Look through the entries. Copy each line that has the word "bufs".

____________________

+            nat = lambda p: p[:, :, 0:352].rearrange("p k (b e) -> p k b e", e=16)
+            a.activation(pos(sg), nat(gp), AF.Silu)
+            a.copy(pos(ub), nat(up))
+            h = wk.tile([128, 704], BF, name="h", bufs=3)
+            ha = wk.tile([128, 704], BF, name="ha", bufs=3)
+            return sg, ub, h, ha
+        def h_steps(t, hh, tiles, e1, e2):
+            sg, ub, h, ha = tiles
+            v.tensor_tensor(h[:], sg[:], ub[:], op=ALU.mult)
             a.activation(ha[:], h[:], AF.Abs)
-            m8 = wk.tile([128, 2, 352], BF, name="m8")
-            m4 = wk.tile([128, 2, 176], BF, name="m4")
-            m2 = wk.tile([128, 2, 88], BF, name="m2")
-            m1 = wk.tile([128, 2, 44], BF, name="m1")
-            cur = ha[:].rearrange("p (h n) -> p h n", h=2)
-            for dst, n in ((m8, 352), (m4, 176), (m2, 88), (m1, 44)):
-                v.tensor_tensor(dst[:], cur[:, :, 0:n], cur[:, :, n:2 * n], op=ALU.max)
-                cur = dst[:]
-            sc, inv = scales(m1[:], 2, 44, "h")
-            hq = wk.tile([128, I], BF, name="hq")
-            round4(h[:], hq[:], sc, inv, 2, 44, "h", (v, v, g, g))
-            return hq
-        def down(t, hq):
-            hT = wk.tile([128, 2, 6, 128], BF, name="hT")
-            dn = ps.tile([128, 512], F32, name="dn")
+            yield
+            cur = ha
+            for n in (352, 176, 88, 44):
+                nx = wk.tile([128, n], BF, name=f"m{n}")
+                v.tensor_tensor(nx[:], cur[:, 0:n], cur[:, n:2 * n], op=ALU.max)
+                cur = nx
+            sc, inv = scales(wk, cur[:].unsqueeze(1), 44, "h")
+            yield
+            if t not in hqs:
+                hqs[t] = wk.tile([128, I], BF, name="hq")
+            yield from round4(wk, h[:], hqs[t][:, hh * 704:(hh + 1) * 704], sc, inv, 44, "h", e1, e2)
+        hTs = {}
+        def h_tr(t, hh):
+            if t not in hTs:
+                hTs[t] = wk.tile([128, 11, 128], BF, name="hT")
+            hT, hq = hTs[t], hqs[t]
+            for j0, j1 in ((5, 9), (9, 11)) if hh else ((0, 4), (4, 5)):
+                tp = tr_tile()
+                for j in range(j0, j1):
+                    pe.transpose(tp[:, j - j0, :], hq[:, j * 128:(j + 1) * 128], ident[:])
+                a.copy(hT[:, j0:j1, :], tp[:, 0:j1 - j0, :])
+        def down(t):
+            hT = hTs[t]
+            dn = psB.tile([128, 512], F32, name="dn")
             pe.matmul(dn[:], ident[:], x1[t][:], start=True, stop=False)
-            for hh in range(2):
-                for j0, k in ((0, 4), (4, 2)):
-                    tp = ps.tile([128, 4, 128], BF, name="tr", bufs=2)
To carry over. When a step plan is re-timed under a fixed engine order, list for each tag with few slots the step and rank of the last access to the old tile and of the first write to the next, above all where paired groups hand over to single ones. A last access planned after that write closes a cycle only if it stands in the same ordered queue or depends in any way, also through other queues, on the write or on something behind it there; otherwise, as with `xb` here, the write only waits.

____________________

» **Response to this exercise**
+            h = wk.tile([128, 704], BF, name="h", bufs=3)
+            ha = wk.tile([128, 704], BF, name="ha", bufs=3)
-                    tp = ps.tile([128, 4, 128], BF, name="tr", bufs=2)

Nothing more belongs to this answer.